Social media is rapidly displacing email as the preferred tool for phishing attacks. The ease with which attackers can create fraudulent accounts combined with the propensity to divulge personal information on these sites makes popular platforms a breeding ground for impersonators. Research suggests that up to half of all social media logins are fraudulent, and last year law enforcement calculated that $155 million was lost through social media attacks.
How to fight phishing in 2022
The defining features of modern phishing attacks are speed and scale.
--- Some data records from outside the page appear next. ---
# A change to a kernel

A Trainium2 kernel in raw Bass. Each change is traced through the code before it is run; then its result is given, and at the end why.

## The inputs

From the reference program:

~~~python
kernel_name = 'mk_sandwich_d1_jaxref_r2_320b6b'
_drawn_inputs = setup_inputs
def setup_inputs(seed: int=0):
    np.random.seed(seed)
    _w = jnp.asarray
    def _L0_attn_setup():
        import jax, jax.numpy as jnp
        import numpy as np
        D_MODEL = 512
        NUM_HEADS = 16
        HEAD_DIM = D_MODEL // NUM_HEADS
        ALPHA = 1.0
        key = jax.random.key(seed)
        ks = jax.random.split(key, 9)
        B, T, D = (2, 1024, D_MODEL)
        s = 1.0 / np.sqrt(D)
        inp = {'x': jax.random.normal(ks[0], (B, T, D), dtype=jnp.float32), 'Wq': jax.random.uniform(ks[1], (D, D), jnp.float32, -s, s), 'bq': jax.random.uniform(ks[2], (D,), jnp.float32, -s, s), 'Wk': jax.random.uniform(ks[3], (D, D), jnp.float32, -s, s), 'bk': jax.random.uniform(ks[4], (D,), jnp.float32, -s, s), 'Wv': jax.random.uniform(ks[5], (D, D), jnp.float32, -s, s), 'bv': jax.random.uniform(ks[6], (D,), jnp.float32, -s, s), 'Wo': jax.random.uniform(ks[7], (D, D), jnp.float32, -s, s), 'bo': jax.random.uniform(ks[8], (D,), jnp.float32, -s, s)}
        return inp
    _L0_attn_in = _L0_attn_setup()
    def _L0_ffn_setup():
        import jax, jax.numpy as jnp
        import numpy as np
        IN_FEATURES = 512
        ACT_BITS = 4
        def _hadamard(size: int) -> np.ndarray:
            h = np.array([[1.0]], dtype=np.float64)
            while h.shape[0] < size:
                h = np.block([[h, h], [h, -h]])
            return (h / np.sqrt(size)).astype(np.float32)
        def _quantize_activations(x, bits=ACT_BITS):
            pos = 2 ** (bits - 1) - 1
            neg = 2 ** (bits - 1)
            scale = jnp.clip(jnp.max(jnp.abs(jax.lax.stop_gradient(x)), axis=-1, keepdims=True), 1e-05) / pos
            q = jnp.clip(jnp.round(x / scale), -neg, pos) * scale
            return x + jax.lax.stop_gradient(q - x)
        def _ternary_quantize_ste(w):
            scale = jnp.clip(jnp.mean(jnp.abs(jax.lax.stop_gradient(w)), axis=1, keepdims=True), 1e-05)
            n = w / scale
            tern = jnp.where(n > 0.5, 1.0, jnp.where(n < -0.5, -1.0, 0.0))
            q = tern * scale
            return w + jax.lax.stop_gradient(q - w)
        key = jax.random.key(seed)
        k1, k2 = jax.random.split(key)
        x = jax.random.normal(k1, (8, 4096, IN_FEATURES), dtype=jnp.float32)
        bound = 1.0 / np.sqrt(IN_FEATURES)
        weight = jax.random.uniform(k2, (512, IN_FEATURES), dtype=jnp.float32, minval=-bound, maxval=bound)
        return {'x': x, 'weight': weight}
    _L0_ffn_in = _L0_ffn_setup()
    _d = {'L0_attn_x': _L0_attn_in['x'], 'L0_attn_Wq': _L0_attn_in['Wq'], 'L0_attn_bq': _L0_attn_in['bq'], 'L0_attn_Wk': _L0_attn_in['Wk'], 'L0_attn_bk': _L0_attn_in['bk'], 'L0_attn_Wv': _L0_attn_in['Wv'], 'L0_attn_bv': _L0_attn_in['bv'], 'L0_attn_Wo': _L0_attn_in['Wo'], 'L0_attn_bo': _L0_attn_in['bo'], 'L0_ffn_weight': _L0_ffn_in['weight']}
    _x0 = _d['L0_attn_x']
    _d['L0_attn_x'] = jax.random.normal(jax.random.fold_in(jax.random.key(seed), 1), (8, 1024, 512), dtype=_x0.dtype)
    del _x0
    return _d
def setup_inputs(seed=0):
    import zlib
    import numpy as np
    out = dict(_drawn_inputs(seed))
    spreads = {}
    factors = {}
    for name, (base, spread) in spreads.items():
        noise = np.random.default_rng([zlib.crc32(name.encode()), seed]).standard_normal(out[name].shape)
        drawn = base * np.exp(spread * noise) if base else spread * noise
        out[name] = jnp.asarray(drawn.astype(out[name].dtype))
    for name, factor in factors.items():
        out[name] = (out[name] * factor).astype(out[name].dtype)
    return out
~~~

When phishing websites only pop up for a few hours at a time and creating a fake social media profile only takes a few minutes, it’s hardly surprising that CISOs everywhere are struggling to stay one step ahead of attackers. But in many cases, CISOs aren’t even aware of the vulnerabilities facing their organization.
Our recent CISO survey revealed a staggering shortfall of phishing protection in the four key areas outlined above. Particularly troubling was the lack of protection against social media and website phishing, which rank among the most common and effective methods of compromising a business.
The majority (56%) of CISOs surveyed said they didn’t monitor social media at all or only manually checked key social media platforms like Facebook, Twitter and LinkedIn on occasion for impersonation or phishing attacks. Further, a third of CISOs don’t monitor their CEO or other executives on social media platforms and only 12% confirmed that they take a broad approach to social media protection by collecting reports on suspicious Facebook pages or regularly monitoring Facebook ads, users, pages and groups.
The results for website phishing protection weren’t much better. About a third of CISOs responded that they monitor their domain registrations for fraudulent activities on a regular basis and roughly the same percentage of CISOs monitor content changes on domains they’ve registered in the past without checking record changes as well.
When considered in the context of skyrocketing phishing attacks, the implication of the survey results is clear. CISOs need to better prepare to defend their organization from impersonators in 2022 by creating defenses that stop phishing attacks wherever they occur.
Many of the techniques employed by CISOs in the coming year will be tried and true. Educating employees, running frequent security audits and using multi-factor authentication are a must. But CISOs must also commit to increasing their awareness of the threat landscape by proactively monitoring for phishing attacks.
The speed and scale of modern social media and website phishing make them difficult to defend with manual methods. A single person can’t possibly search through millions of social media posts, links and websites for fraudulent activity on their own. This is where automated, intelligent tools have a lot to offer CISOs. AI-driven software can constantly monitor social media and websites for malicious links, fake profiles, fraudulent branding, and other precursors of phishing attacks. With real time alerts from automated sentries, CISOs can take fast action to neutralize threats before they become a problem for their organization.
AI-driven brand protection provides a way to futureproof an organization’s security as attacks increase and eclipse the ability for humans to fight back. What’s your next step in the fight against cyberattacks?